(Data entries)
_ _ _ _
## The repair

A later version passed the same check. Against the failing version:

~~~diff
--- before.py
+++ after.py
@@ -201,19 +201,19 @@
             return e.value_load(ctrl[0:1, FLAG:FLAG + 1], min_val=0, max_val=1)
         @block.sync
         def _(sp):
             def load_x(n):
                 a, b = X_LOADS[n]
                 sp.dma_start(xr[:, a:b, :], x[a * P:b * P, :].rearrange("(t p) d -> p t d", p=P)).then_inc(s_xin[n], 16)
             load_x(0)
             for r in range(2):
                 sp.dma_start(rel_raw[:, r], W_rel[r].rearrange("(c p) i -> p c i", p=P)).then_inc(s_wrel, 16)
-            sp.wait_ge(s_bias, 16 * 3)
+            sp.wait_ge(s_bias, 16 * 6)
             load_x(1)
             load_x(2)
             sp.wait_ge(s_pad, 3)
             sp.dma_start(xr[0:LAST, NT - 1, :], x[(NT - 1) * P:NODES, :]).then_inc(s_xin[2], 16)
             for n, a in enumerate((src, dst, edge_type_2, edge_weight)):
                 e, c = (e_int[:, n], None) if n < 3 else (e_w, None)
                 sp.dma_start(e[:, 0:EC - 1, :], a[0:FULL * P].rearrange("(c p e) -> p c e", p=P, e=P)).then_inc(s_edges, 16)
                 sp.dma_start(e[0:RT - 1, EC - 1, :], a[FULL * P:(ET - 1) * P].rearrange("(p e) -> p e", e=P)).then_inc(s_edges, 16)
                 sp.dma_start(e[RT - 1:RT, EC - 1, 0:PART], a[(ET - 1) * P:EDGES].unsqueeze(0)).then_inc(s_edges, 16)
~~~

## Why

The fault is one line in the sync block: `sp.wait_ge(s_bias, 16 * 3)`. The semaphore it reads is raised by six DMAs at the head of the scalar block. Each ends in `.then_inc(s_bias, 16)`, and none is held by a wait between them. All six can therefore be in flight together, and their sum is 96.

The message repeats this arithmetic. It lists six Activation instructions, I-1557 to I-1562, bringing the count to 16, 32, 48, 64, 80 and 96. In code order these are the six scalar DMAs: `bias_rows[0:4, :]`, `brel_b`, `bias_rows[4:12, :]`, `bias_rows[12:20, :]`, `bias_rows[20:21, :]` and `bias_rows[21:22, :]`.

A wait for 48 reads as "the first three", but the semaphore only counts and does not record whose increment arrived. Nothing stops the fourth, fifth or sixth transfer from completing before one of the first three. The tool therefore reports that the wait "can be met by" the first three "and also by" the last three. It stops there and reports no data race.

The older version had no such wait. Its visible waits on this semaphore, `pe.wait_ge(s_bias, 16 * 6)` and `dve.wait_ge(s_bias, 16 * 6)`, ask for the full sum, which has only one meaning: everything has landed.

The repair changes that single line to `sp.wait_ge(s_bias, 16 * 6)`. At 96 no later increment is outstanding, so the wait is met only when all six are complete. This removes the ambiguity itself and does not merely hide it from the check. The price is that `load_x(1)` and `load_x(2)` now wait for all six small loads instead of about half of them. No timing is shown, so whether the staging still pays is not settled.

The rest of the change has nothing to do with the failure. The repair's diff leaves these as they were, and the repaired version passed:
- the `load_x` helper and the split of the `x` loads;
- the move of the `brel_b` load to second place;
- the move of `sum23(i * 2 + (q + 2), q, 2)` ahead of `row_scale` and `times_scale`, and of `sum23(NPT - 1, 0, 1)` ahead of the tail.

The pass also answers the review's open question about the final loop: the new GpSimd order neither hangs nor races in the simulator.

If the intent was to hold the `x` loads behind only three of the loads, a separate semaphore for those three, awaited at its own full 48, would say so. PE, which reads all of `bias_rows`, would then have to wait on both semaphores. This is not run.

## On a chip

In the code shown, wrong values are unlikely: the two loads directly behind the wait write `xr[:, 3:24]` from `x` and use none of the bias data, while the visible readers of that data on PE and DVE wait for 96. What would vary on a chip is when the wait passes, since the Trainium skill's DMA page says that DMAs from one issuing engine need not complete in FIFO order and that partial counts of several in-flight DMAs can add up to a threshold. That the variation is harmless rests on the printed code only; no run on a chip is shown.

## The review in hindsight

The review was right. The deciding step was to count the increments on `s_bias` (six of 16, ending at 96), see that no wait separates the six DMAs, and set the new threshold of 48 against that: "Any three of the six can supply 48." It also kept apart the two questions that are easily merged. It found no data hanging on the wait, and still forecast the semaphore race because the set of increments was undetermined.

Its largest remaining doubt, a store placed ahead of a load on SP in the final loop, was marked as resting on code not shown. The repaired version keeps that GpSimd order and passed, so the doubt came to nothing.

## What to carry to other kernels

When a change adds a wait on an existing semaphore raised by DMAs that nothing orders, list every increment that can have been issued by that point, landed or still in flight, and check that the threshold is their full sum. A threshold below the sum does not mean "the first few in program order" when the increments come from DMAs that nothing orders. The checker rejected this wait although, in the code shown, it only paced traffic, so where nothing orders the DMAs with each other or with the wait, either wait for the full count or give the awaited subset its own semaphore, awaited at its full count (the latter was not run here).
_ _ _ _
• _YOUR ASSIGNMENT_
Exactly as they appear above, print all the entries.

• _TASK ANSWER_
## The repair

A later version passed the same check. Against the failing version:

~~~diff
--- before.py
+++ after.py
@@ -201,19 +201,19 @@
             return e.value_load(ctrl[0:1, FLAG:FLAG + 1], min_val=0, max_val=1)
         @block.sync
         def _(sp):
             def load_x(n):
                 a, b = X_LOADS[n]
                 sp.dma_start(xr[:, a:b, :], x[a * P:b * P, :].rearrange("(t p) d -> p t d", p=P)).then_inc(s_xin[n], 16)
             load_x(0)
             for r in range(2):
                 sp.dma_start(rel_raw[:, r], W_rel[r].rearrange("(c p) i -> p c i", p=P)).then_inc(s_wrel, 16)
-            sp.wait_ge(s_bias, 16 * 3)
+            sp.wait_ge(s_bias, 16 * 6)
             load_x(1)
             load_x(2)
             sp.wait_ge(s_pad, 3)
             sp.dma_start(xr[0:LAST, NT - 1, :], x[(NT - 1) * P:NODES, :]).then_inc(s_xin[2], 16)
             for n, a in enumerate((src, dst, edge_type_2, edge_weight)):
                 e, c = (e_int[:, n], None) if n < 3 else (e_w, None)
                 sp.dma_start(e[:, 0:EC - 1, :], a[0:FULL * P].rearrange("(c p e) -> p c e", p=P, e=P)).then_inc(s_edges, 16)
                 sp.dma_start(e[0:RT - 1, EC - 1, :], a[FULL * P:(ET - 1) * P].rearrange("(p e) -> p e", e=P)).then_inc(s_edges, 16)
                 sp.dma_start(e[RT - 1:RT, EC - 1, 0:PART], a[(ET - 1) * P:EDGES].unsqueeze(0)).then_inc(s_edges, 16)
~~~

## Why

The fault is one line in the sync block: `sp.wait_ge(s_bias, 16 * 3)`. The semaphore it reads is raised by six DMAs at the head of the scalar block. Each ends in `.then_inc(s_bias, 16)`, and none is held by a wait between them. All six can therefore be in flight together, and their sum is 96.

The message repeats this arithmetic. It lists six Activation instructions, I-1557 to I-1562, bringing the count to 16, 32, 48, 64, 80 and 96. In code order these are the six scalar DMAs: `bias_rows[0:4, :]`, `brel_b`, `bias_rows[4:12, :]`, `bias_rows[12:20, :]`, `bias_rows[20:21, :]` and `bias_rows[21:22, :]`.

A wait for 48 reads as "the first three", but the semaphore only counts and does not record whose increment arrived. Nothing stops the fourth, fifth or sixth transfer from completing before one of the first three. The tool therefore reports that the wait "can be met by" the first three "and also by" the last three. It stops there and reports no data race.

The older version had no such wait. Its visible waits on this semaphore, `pe.wait_ge(s_bias, 16 * 6)` and `dve.wait_ge(s_bias, 16 * 6)`, ask for the full sum, which has only one meaning: everything has landed.

The repair changes that single line to `sp.wait_ge(s_bias, 16 * 6)`. At 96 no later increment is outstanding, so the wait is met only when all six are complete. This removes the ambiguity itself and does not merely hide it from the check. The price is that `load_x(1)` and `load_x(2)` now wait for all six small loads instead of about half of them. No timing is shown, so whether the staging still pays is not settled.

The rest of the change has nothing to do with the failure. The repair's diff leaves these as they were, and the repaired version passed:
- the `load_x` helper and the split of the `x` loads;
- the move of the `brel_b` load to second place;
- the move of `sum23(i * 2 + (q + 2), q, 2)` ahead of `row_scale` and `times_scale`, and of `sum23(NPT - 1, 0, 1)` ahead of the tail.

The pass also answers the review's open question about the final loop: the new GpSimd order neither hangs nor races in the simulator.

If the intent was to hold the `x` loads behind only three of the loads, a separate semaphore for those three, awaited at its own full 48, would say so. PE, which reads all of `bias_rows`, would then have to wait on both semaphores. This is not run.

## On a chip

In the code shown, wrong values are unlikely: the two loads directly behind the wait write `xr[:, 3:24]` from `x` and use none of the bias data, while the visible readers of that data on PE and DVE wait for 96. What would vary on a chip is when the wait passes, since the Trainium skill's DMA page says that DMAs from one issuing engine need not complete in FIFO order and that partial counts of several in-flight DMAs can add up to a threshold. That the variation is harmless rests on the printed code only; no run on a chip is shown.

## The review in hindsight

The review was right. The deciding step was to count the increments on `s_bias` (six of 16, ending at 96), see that no wait separates the six DMAs, and set the new threshold of 48 against that: "Any three of the six can supply 48." It also kept apart the two questions that are easily merged. It found no data hanging on the wait, and still forecast the semaphore race because the set of increments was undetermined.

Its largest remaining doubt, a store placed ahead of a load on SP in the final loop, was marked as resting on code not shown. The repaired version keeps that GpSimd order and passed, so the doubt came to nothing.

## What to carry to other kernels

When a change adds a wait on an existing semaphore raised by DMAs that nothing orders, list every increment that can have been issued by that point, landed or still in flight, and check that the threshold is their full sum. A threshold below the sum does not mean "the first few in program order" when the increments come from DMAs that nothing orders. The checker rejected this wait although, in the code shown, it only paced traffic, so where nothing orders the DMAs with each other or with the wait, either wait for the full count or give the awaited subset its own semaphore, awaited at its full count (the latter was not run here).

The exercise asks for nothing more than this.